Remember the Etch A Sketch?

By Markkaplowitz @MarkKaplowitz

I’ve been hearing a lot of people talk about the Etch A Sketch lately.  What a fantastic toy.  A plastic rectangle and knobs for kids who couldn’t deal with crayons and paint.  I loved how the advertisements for the Etch A Sketch always showed works of art that could hang in the Louvre next to the Caravaggios.  All I ever drew were clusters of curved lines that looked like something prison psychologists ask serial killers to look at and interpret.

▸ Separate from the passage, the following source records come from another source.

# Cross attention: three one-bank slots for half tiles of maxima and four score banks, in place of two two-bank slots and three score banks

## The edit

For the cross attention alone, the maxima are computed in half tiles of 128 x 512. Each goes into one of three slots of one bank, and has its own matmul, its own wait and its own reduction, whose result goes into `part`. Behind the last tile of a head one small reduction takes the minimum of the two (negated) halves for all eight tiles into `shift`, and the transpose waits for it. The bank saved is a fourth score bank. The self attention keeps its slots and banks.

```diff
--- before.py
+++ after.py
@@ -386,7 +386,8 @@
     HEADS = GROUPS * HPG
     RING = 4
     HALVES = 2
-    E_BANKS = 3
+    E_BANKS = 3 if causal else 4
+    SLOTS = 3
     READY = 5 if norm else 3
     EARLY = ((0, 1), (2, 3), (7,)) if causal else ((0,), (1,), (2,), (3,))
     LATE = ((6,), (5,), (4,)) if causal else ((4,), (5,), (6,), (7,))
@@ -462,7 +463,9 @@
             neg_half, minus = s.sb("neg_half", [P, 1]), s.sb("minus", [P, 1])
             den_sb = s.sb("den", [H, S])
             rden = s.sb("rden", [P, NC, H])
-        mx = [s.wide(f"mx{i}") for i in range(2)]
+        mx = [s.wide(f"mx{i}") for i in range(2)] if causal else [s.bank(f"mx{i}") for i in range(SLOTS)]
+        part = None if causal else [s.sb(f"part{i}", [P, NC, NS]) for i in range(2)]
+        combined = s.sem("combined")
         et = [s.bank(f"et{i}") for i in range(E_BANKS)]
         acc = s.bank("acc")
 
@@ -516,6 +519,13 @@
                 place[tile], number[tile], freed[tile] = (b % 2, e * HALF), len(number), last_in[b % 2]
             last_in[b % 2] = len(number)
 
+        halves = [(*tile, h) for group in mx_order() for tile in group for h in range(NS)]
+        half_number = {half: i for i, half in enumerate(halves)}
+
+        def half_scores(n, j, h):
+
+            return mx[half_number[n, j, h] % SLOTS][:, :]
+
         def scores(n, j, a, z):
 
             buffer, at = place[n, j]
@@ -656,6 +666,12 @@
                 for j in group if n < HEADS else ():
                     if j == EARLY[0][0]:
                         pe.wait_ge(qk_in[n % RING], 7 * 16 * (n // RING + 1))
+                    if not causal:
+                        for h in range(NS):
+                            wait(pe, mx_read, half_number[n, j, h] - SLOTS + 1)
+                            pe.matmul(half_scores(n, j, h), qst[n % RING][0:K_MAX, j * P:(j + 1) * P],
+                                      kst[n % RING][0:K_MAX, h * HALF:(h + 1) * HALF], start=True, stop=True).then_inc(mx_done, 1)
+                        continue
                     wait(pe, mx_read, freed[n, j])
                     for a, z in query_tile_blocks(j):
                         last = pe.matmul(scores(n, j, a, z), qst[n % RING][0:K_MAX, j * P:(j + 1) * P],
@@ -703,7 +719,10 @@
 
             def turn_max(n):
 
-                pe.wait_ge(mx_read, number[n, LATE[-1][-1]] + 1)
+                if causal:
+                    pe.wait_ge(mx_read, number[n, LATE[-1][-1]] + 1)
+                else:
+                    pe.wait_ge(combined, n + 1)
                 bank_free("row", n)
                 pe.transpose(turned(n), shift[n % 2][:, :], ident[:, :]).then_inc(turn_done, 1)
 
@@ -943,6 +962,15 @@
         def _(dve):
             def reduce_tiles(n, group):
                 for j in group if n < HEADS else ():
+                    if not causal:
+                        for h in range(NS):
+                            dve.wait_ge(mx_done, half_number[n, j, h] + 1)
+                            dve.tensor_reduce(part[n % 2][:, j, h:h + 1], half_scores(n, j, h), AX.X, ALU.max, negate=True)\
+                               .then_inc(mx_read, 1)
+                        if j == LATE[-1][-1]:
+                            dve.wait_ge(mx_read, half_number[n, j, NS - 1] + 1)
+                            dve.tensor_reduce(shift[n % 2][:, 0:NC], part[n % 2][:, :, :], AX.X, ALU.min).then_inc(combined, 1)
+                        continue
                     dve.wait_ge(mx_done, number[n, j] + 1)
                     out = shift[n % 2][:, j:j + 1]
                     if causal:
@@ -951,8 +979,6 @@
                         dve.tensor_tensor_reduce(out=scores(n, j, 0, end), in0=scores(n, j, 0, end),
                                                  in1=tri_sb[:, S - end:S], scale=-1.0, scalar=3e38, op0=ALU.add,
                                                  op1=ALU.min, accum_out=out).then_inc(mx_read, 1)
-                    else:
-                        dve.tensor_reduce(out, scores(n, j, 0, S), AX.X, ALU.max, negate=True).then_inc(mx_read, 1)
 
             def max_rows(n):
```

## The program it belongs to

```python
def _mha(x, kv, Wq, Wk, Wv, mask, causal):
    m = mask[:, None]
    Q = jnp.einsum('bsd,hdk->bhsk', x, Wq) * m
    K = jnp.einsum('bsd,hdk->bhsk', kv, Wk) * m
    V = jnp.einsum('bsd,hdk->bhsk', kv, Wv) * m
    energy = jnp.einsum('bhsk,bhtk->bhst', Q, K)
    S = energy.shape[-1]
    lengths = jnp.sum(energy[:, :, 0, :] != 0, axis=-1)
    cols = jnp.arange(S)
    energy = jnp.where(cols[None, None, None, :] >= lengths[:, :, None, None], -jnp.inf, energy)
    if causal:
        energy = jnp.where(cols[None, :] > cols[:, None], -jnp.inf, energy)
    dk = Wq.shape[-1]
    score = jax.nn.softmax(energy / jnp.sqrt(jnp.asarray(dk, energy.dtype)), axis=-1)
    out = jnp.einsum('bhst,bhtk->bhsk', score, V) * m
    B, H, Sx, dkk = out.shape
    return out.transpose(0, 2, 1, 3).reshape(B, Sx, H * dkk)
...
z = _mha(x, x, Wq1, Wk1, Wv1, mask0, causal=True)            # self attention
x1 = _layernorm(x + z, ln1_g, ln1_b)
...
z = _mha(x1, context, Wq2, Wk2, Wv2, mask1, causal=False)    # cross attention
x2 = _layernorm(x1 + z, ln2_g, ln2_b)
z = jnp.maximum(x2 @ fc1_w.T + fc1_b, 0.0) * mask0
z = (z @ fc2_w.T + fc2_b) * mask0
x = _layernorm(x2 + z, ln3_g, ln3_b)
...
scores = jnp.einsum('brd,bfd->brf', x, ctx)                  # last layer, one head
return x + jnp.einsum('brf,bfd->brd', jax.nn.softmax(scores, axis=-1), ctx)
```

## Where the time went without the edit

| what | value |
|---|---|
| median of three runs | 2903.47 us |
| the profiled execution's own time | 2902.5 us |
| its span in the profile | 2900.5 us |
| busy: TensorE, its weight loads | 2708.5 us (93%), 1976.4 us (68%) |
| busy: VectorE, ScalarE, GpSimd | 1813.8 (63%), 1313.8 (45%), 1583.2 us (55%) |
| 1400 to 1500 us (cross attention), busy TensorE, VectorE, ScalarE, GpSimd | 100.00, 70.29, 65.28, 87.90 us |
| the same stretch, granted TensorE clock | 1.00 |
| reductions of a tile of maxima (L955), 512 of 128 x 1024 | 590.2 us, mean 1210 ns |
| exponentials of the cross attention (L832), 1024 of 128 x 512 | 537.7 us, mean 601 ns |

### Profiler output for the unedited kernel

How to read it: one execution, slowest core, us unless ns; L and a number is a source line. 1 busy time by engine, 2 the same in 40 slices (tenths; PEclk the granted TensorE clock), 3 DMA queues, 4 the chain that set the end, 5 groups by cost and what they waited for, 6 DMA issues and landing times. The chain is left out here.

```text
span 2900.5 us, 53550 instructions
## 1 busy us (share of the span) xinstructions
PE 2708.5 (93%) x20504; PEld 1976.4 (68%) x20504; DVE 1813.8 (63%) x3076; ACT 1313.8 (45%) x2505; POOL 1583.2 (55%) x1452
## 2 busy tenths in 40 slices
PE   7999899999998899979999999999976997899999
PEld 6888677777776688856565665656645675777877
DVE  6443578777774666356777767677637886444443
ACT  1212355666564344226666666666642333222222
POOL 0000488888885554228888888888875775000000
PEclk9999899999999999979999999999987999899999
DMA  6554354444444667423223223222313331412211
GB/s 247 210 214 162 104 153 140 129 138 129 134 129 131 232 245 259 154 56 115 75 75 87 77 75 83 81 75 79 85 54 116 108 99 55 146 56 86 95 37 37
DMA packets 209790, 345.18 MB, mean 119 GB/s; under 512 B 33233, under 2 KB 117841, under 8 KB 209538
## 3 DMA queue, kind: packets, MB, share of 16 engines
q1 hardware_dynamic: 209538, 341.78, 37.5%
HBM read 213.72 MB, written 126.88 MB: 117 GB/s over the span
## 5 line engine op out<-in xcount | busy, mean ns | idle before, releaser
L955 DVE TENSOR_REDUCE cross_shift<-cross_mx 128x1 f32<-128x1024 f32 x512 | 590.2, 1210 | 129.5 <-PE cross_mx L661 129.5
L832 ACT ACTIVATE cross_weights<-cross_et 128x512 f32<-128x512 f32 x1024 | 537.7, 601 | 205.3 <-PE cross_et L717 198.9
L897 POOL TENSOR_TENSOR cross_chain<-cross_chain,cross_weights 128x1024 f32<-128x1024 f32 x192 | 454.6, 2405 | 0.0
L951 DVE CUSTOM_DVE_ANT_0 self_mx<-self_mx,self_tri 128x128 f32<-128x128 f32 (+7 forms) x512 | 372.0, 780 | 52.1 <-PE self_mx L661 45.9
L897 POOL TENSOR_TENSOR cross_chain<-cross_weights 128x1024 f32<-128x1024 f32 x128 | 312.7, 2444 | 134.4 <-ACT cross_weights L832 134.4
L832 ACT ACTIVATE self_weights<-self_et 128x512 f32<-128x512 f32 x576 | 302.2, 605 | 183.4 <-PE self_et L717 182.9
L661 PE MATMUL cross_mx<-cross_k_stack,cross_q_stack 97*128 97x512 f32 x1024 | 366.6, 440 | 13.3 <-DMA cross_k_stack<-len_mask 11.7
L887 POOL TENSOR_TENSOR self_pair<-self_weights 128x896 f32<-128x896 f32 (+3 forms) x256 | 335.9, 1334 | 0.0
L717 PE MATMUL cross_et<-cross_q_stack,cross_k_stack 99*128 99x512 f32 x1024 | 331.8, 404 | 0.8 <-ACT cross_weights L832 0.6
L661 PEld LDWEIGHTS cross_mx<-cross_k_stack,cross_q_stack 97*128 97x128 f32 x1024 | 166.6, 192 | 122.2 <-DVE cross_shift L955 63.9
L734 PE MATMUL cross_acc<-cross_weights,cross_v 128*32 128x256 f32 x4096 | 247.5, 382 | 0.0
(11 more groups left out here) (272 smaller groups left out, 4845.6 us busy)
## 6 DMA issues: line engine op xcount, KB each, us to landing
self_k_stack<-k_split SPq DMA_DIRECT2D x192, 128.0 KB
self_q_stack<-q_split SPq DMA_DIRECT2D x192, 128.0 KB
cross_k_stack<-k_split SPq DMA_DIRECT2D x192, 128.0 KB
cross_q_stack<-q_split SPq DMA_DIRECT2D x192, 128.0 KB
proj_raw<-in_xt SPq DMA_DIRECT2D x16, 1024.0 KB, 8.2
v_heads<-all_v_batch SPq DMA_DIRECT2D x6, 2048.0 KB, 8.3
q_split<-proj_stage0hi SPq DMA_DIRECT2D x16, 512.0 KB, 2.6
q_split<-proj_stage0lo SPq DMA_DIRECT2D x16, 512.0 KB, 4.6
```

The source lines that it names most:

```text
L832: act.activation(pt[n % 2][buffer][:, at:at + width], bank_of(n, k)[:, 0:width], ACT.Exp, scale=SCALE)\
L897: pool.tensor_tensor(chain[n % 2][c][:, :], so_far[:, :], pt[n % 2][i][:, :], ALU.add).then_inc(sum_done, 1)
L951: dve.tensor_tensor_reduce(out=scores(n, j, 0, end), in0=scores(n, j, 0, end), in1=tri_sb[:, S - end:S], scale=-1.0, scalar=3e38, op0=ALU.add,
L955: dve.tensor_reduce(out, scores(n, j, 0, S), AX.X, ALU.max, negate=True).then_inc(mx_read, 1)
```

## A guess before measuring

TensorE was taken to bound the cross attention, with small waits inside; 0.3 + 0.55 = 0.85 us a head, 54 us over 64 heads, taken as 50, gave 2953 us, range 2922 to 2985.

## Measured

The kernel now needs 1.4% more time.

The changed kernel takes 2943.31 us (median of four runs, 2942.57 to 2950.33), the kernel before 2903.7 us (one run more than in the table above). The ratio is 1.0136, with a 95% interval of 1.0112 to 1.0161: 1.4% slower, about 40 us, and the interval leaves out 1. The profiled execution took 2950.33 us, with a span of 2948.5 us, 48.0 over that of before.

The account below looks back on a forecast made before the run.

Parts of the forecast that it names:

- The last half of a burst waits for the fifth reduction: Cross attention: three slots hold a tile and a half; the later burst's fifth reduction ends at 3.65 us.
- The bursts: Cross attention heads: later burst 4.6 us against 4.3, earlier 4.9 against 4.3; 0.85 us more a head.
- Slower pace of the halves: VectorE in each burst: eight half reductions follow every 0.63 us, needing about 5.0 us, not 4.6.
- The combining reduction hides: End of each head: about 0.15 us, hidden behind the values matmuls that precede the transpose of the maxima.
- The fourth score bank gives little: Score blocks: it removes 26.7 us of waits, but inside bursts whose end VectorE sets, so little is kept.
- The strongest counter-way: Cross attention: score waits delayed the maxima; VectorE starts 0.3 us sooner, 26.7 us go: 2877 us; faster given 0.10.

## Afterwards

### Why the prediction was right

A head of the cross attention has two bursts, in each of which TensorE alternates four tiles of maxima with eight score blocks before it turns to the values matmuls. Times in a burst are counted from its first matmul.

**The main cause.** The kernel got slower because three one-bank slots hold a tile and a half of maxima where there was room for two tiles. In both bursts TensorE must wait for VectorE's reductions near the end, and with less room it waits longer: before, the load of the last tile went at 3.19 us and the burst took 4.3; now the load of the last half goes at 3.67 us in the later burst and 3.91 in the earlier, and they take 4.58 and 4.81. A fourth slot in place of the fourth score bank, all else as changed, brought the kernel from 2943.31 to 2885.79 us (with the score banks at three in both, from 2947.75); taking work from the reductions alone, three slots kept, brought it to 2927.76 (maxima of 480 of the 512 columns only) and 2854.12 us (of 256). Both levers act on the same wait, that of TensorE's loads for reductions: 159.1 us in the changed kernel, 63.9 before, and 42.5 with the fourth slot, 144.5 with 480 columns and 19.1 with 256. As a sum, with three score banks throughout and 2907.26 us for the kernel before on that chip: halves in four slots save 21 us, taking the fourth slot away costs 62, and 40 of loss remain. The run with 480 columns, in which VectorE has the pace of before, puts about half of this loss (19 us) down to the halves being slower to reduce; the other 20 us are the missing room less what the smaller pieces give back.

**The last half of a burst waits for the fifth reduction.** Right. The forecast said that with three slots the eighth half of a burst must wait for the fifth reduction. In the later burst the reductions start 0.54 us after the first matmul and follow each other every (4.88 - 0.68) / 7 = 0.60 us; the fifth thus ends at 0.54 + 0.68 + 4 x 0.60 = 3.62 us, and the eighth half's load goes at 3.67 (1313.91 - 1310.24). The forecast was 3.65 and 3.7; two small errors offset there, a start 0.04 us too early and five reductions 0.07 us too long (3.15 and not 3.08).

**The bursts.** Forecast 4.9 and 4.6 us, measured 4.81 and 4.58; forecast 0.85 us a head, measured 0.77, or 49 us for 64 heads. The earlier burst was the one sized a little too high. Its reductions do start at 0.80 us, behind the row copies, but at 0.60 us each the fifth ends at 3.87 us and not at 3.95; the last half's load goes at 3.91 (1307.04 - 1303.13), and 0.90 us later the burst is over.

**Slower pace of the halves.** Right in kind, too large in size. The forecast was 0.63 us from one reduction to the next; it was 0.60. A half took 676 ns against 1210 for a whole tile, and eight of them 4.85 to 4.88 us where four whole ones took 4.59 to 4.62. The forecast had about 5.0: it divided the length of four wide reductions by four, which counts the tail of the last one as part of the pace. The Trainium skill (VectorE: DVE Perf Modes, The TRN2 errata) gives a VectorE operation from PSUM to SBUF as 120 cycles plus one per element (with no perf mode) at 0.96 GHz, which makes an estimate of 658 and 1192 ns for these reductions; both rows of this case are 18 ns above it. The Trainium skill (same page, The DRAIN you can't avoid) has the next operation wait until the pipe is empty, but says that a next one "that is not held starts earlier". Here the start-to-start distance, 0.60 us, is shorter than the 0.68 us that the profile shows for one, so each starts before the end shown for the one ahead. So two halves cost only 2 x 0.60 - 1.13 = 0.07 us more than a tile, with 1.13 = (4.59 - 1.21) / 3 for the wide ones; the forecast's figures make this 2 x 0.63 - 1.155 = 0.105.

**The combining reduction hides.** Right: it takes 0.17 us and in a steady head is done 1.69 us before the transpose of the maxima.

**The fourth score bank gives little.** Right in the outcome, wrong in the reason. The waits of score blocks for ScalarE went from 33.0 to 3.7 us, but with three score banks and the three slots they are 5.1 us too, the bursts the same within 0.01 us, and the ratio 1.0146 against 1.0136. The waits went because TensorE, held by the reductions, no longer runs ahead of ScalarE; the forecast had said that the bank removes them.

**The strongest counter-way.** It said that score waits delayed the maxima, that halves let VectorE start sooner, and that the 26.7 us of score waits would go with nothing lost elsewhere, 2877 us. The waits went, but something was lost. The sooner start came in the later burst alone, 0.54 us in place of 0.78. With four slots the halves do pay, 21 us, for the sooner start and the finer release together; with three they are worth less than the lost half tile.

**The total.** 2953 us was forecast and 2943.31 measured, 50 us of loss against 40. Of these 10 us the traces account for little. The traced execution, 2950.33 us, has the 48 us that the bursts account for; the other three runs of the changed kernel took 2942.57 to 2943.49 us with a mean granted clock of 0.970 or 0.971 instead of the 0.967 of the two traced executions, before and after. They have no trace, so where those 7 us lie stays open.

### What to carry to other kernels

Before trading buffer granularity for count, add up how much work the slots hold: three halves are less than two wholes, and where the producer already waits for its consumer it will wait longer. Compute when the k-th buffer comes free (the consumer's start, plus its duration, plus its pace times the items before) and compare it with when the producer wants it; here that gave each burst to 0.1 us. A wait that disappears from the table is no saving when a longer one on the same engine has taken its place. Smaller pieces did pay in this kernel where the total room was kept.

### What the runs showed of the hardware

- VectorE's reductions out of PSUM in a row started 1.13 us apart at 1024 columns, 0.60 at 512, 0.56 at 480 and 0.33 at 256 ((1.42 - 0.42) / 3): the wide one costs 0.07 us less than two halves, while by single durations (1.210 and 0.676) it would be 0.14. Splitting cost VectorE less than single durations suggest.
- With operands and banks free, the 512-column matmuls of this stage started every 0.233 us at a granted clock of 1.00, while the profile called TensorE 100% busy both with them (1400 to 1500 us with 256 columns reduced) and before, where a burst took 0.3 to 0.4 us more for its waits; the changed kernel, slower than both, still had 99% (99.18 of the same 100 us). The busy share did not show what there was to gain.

My parents arms’ came directly out of their heads in the family portraits I drew as a child, and my hand at the Etch A Sketch was not any more deft.  So I had to resort to drawings that could be made by repeating a few simple maneuvers with the magnetic stylus.  The best sketch I etched I named, simply, “The Spiral.”  I created it by taking the stylus around the perimeter of the screen, and when I reached the starting point, I moved it towards the center just a tad and repeated the perimeter, going around and around, getting closer to the center until I had a rectangular spiral just perfect for making adults seasick.  It was Thanksgiving Day that I finished “The Spiral,” and I staged an impromptu showing for my captive relatives.

“Oh, uh, that’s really wonderful, Mark,” said one uncle.  “Wow, I think I’m getting a headache.”

So proud was I of my gritty lithograph that I couldn’t bear to shake it up and lose it forever.  So I placed it on a table and announced that no one could touch it for the rest of eternity.  About ten seconds later my mother started to move it to make room for the stuffing.

“My work!” I shouted.  “What are you doing?”

“Honey, your work is in dinner’s way,” she said.

I took the Etch A Sketch up to my room where it could be cloistered in a corner.  The cretins to whom I was related just didn’t appreciate great art.  Perhaps I would have better luck amongst my peers at school.

“What are you doing?” I shouted to a “friend” of mine who was trying to pry the Etch A Sketch from my hands as we waited for the bus on Cyber Monday before it got the Cyber.  “You’re going to shake it up!”

“Isn’t that the point?” he asked.

“I just wanted to show you my work.”

“It’s stupid,” he said.  “My six year old sister could have done that.”

I kept the Etch A Sketch in my school bag, which I carried flat, in my arms, so as not to disturb the delicate arrangement of aluminum filings.  While the teacher tortured us with sums or yet another project involving construction paper and glue, I would periodically peek at the plastic mural in my bag.

“Mark, I don’t see enough glitter on your Santa,” the teacher said.  “I think you need to focus.”

At lunch time I had to be extra vigilant.  By now everyone knew I was guarding a secret in my bag, and I couldn’t just leave it in the classroom.  I would be so nervous that my magnum opus would be defaced by some juice-box-drinking bandit.  So I took the bag with me, and set it on the cafeteria table, and balanced the Styrofoam tray on top of it with my square pizza, pretzel rod, and milk.

“Mark, why are you eating your lunch on top of your school bag?” everyone asked me.

“Um, the Surgeon General says it prevents rickets,” I said.  “Didn’t you hear?”

Like any kid who walks around school guarding something in a bag, I became a minor celebrity.  As we lined up for the buses at the end of the day, some classmates encircled me, their intentions not completely benign.

“All right,” the ringleader said.  “What do you have in that bag?”

Perhaps I had misjudged them.  Perhaps they would be as entranced by the beauty of “The Spiral” as I was.  So I took it out and showed them.

“That’s it?” they said.  “An Etch A Sketch?”

“Not just any Etch A Sketch,” I said.  “I call it ‘The Spiral.’  Isn’t it grand?”

“I could do better than that,” he said.  And before I could stop him he snatched the Etch A Sketch from my hands and shook it up.  Before I knew what I was doing I was at his throat.  A teacher had to separate us, and of course the thug who ruined my work said that I started the whole thing.  Then I had a chance to explain what happened.  At last, someone would understand what I had gone through the whole day.

“And then he just shook it up, erasing my drawing,” I said.  “It’s like the drawing never happened.”

The teacher looked at me, and looked at the Etch A Sketch, its red plastic chassis glowing in the afternoon sun, and said, “But isn’t that the point?”